11. The footwear according to claim 1, wherein a height hm of the upper surface of the sole in a midfoot portion and a height Hr of the upper surface of the sole in a rearfoot portion are substantially the same.

12. The footwear according to claim 11, wherein an absolute value (|hm-Hr|) of a difference between the height hm of the upper surface of the sole in the midfoot portion, and the height Hr of the upper surface of the sole in the rearfoot portion is 0 cm or more and 1.0 cm or less.

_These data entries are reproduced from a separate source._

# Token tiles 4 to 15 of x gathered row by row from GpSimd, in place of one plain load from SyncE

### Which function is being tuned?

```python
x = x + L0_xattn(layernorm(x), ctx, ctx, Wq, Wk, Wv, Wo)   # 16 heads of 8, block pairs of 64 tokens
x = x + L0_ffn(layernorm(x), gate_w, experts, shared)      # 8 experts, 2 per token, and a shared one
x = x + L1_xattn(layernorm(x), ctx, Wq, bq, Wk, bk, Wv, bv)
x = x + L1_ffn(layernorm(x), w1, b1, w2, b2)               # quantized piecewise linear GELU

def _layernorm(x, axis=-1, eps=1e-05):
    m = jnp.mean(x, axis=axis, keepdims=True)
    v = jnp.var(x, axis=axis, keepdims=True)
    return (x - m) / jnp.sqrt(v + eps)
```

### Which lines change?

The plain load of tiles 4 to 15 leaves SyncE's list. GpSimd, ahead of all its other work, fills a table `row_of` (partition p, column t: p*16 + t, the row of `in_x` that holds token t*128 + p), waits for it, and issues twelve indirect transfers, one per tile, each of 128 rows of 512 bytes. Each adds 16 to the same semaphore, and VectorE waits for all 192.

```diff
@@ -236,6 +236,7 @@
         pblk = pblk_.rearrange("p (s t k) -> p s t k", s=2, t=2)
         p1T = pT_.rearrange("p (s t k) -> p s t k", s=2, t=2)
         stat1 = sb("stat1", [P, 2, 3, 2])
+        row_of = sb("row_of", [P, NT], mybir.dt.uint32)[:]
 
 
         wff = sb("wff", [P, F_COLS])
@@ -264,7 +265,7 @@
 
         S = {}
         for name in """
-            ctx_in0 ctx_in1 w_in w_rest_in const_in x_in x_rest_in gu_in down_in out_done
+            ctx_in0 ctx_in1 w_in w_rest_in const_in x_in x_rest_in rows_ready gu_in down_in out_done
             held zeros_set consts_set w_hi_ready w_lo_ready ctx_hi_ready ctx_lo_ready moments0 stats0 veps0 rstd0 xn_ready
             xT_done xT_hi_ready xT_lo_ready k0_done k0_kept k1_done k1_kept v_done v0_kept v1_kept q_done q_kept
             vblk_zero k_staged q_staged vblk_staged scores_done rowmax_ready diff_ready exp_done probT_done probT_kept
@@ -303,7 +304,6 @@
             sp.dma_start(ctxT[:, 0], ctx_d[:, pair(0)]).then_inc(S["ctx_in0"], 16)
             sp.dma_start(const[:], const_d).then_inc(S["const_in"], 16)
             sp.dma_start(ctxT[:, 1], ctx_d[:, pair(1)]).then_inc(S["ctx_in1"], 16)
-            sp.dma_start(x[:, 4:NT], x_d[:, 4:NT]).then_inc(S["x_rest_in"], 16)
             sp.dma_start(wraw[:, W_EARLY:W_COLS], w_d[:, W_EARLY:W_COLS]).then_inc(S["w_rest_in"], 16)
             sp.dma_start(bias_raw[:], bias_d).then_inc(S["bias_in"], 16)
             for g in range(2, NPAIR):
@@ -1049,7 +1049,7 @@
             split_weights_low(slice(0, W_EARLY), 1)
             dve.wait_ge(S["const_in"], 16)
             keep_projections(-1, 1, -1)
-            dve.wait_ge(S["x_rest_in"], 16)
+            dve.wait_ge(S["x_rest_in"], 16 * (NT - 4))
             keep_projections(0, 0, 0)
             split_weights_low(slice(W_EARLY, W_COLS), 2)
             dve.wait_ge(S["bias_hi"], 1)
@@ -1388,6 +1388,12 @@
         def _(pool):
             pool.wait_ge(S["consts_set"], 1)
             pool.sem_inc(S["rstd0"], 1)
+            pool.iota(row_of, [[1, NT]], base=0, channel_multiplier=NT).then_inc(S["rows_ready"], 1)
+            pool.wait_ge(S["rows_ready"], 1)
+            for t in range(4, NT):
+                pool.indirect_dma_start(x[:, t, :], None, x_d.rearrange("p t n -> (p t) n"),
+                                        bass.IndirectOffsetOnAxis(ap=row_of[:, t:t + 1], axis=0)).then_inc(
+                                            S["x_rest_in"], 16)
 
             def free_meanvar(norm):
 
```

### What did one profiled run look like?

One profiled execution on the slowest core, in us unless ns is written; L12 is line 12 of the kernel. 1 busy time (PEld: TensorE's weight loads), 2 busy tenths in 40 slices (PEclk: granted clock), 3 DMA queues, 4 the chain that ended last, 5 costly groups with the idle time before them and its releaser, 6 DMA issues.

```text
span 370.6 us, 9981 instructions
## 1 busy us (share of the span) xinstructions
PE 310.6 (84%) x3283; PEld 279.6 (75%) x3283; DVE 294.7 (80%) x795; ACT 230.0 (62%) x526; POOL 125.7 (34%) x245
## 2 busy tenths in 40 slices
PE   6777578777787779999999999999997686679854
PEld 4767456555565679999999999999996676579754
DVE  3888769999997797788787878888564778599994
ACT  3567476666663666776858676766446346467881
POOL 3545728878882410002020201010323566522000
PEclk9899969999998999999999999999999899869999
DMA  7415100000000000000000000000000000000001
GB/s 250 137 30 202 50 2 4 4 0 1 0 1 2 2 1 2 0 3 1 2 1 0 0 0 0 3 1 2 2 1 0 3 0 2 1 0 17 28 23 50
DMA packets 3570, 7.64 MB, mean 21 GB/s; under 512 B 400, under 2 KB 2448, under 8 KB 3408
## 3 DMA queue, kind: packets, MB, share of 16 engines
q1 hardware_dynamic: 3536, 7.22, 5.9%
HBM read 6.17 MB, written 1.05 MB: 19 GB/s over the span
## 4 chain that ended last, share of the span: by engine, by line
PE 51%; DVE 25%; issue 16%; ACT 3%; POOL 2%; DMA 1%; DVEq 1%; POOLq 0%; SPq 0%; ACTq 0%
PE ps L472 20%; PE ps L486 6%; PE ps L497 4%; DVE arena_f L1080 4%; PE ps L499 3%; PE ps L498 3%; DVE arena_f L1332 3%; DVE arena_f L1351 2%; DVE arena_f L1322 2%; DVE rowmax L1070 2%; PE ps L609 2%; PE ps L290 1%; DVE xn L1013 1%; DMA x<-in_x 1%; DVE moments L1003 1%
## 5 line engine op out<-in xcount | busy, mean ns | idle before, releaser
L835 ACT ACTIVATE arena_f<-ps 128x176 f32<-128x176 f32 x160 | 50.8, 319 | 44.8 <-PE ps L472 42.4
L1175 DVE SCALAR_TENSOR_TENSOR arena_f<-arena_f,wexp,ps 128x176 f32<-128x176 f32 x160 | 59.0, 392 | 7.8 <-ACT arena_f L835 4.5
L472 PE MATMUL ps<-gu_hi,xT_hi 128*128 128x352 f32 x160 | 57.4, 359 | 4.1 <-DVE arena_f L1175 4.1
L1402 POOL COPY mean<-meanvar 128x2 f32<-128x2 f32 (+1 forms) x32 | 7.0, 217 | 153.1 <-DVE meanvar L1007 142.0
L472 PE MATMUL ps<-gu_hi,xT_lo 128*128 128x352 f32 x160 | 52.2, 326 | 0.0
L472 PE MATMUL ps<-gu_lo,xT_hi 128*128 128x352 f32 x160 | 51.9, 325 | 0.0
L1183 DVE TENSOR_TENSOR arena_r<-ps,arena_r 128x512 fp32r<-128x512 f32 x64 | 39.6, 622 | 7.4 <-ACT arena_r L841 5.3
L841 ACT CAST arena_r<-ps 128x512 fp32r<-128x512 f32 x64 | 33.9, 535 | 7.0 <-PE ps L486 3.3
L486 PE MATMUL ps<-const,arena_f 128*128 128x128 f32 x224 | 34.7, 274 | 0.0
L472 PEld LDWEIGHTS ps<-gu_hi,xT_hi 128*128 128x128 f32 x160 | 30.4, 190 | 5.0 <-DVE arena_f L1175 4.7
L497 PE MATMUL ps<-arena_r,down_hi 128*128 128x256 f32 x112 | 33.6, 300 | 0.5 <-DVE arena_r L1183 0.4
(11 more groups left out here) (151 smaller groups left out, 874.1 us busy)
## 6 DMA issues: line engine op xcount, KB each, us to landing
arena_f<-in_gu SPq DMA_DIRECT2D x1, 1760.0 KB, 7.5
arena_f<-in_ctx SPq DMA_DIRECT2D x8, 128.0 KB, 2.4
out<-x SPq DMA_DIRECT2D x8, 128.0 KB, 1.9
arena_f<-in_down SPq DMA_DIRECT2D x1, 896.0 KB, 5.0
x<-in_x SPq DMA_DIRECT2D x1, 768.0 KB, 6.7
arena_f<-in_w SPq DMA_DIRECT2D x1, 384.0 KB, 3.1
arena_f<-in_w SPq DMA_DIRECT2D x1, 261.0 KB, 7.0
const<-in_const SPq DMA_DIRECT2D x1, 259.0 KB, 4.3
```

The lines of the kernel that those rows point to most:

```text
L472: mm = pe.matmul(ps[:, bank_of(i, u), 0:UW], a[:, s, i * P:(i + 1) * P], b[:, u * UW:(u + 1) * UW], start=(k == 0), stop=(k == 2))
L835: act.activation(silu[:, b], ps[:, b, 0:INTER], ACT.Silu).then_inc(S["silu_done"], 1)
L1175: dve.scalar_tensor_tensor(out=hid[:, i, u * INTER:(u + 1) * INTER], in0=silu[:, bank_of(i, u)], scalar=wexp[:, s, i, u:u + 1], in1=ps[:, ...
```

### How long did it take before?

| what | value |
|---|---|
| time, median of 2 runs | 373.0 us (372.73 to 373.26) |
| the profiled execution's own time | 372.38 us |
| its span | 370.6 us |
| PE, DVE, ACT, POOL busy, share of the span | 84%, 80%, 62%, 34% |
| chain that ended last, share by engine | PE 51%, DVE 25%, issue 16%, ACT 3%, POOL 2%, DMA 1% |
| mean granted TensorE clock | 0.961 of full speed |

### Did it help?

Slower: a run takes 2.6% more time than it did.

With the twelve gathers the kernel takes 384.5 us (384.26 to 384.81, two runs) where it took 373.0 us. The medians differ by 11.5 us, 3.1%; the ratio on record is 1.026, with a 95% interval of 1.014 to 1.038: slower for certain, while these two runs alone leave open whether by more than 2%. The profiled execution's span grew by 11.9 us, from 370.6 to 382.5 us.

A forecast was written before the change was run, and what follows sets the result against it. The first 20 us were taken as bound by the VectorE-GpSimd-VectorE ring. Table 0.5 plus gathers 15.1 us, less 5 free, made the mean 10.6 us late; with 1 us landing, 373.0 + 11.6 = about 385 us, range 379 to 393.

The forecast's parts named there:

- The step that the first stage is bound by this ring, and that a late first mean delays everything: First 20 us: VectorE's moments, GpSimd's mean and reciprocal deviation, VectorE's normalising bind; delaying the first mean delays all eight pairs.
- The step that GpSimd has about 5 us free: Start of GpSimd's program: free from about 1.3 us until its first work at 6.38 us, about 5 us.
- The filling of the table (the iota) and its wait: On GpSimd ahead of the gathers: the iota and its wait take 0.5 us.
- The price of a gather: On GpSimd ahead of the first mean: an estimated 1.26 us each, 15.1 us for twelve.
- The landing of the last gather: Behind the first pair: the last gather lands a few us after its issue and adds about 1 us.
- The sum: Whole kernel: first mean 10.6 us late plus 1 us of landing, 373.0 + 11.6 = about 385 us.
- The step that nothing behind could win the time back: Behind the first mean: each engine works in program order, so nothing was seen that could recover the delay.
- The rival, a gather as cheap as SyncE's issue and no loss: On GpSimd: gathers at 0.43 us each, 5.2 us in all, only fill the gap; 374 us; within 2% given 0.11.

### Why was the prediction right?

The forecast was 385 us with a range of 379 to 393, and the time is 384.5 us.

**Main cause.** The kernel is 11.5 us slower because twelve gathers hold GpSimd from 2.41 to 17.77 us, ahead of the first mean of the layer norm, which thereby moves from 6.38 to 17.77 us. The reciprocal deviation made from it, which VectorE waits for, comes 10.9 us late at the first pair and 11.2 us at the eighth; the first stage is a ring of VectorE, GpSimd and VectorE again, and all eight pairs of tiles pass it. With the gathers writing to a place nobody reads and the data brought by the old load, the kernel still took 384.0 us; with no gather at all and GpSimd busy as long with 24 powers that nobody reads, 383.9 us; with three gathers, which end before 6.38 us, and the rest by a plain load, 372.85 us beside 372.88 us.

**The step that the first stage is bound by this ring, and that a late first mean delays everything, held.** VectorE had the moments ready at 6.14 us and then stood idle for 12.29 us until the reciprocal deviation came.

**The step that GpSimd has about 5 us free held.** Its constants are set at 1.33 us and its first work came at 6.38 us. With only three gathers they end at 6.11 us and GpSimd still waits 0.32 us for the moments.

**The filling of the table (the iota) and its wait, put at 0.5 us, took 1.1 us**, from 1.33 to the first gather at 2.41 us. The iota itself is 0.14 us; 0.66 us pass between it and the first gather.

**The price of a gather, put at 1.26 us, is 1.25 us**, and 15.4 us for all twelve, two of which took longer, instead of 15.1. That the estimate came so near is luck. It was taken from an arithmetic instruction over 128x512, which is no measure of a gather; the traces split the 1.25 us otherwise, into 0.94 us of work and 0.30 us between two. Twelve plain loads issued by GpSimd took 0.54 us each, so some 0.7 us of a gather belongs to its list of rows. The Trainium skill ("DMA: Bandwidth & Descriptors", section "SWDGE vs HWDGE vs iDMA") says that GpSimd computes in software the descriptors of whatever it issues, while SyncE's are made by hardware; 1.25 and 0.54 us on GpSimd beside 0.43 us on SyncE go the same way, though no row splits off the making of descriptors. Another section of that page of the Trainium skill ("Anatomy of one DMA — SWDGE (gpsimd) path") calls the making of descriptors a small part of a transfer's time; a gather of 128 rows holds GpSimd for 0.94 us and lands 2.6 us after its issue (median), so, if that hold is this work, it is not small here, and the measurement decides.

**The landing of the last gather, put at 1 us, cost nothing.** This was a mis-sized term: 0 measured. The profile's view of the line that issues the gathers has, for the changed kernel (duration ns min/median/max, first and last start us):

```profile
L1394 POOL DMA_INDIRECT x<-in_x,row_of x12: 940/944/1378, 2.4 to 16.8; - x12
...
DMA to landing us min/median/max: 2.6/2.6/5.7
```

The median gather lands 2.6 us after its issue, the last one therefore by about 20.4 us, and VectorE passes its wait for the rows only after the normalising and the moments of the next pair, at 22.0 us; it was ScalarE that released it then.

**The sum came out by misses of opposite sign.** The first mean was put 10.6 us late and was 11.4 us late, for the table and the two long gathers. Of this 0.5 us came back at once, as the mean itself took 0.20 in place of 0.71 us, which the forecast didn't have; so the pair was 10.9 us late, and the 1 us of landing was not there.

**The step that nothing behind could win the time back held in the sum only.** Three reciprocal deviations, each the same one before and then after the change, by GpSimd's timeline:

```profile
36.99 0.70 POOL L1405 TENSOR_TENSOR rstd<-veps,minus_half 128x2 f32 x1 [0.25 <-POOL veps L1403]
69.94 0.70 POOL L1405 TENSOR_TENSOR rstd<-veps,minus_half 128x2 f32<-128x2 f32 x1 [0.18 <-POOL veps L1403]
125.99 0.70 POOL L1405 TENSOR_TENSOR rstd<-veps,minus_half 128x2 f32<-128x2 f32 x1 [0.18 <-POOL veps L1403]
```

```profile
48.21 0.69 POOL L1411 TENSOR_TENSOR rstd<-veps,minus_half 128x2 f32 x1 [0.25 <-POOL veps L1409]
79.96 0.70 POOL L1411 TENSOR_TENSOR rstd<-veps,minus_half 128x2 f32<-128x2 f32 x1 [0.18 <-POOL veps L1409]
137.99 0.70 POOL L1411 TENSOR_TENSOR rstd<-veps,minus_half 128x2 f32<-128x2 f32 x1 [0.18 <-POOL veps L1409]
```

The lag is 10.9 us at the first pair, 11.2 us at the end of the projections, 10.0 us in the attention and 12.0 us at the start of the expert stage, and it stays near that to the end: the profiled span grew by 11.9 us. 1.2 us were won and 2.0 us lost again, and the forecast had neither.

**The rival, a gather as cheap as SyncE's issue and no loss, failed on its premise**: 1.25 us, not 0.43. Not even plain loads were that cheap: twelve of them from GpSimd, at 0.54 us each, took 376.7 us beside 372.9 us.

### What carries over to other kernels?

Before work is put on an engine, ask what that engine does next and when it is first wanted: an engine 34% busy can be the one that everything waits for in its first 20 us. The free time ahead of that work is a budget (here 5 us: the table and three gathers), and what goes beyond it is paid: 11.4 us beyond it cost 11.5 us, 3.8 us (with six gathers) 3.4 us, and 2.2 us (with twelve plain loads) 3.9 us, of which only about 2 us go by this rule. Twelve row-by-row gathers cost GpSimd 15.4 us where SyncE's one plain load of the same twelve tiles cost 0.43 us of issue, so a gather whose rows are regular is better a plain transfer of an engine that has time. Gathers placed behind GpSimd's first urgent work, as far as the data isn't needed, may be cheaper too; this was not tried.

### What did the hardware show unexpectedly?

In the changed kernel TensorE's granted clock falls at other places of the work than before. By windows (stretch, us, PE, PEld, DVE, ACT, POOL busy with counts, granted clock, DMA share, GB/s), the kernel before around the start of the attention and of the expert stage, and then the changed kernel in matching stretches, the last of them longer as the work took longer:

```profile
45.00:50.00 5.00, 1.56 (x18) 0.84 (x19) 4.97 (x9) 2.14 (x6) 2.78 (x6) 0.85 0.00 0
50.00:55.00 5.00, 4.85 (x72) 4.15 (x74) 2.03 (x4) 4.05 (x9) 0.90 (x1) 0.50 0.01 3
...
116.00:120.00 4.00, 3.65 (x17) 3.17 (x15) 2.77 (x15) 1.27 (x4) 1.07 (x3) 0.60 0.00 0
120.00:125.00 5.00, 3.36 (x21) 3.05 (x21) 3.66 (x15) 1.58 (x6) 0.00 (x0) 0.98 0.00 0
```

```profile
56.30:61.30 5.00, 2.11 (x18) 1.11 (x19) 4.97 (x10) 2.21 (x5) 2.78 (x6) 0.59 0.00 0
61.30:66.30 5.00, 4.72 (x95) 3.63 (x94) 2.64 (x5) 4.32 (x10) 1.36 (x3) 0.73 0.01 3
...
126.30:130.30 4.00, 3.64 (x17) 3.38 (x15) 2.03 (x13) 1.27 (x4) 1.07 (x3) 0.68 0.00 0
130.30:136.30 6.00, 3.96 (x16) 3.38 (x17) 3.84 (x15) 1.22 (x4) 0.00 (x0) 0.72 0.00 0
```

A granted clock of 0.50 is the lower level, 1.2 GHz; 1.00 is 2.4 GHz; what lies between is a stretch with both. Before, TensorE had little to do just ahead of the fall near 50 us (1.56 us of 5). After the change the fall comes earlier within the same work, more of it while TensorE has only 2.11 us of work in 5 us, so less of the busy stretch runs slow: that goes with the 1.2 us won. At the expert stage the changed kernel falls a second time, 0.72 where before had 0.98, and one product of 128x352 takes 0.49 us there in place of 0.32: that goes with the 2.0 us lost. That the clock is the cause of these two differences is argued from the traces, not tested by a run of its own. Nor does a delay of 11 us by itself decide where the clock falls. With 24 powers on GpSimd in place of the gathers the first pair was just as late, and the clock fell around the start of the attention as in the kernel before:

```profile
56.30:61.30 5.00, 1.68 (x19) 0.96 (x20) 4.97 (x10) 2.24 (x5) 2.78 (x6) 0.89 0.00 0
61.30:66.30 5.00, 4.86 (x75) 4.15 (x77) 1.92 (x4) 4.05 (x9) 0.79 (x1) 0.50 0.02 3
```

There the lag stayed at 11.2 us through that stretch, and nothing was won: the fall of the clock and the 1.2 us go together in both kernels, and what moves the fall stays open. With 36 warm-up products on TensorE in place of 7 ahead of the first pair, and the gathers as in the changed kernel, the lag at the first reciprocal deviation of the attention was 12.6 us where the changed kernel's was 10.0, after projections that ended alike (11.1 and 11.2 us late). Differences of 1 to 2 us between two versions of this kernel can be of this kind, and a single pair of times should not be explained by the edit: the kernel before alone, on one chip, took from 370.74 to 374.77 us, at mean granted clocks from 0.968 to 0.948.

13. A footwear comprising a sole having an upper surface on a side configured to come in contact with a bottom of a foot and a bottom surface on a side that touches ground,

wherein in a longitudinal cross-sectional view of the sole,

an angle β is an angle between a straight line L1 and a ground surface plane that the bottom surface of the sole is in contact with, and ranges from 35 degrees to 75 degrees,

an angle α is an angle between a straight line L3 and the ground surface plane that the bottom surface of the sole is in contact with, and ranges from 25 degrees to 65 degrees,

a contact point A is positioned closest to a toe side of points where the bottom surface of the sole is in contact with the ground surface plane,

a point b is a point of the sole closest to the toe side,

the straight line L1 passes through the contact point A and the point b,

a line L2 passes through the contact point A and is perpendicular to the ground surface plane that the bottom surface of the sole is in contact with, and intersects with the upper surface of the sole at an intersection point c,

the straight line L3 passes through the intersection point c and the point b, and

a height hm of the upper surface of the sole in a midfoot portion and a height Hr of the upper surface of the sole in a rearfoot portion are substantially the same.

14. The footwear according to claim 13, wherein the bottom surface of the sole in a rearfoot portion has a contact surface that touches the ground in a state that a footwear wearer is wearing the footwear.

15. The footwear according to claim 13, wherein the sole has an insole having a surface configured to come in contact with the bottom of the foot, an outsole that touches the ground, and a midsole positioned between the insole and the outsole.

16. The footwear according to claim 13, wherein a shock absorbing material is arranged at least in a forefoot portion of the footwear.

17. The footwear according to claim 13, wherein a plate is arranged at least in a forefoot portion of the footwear.

18. The footwear according to claim 13, wherein the sole has spike pins on the bottom surface of the sole.

19. The footwear according to claim 13, wherein an upper is provided on the sole.

20. The footwear according claim 13, wherein the footwear includes a running shoe.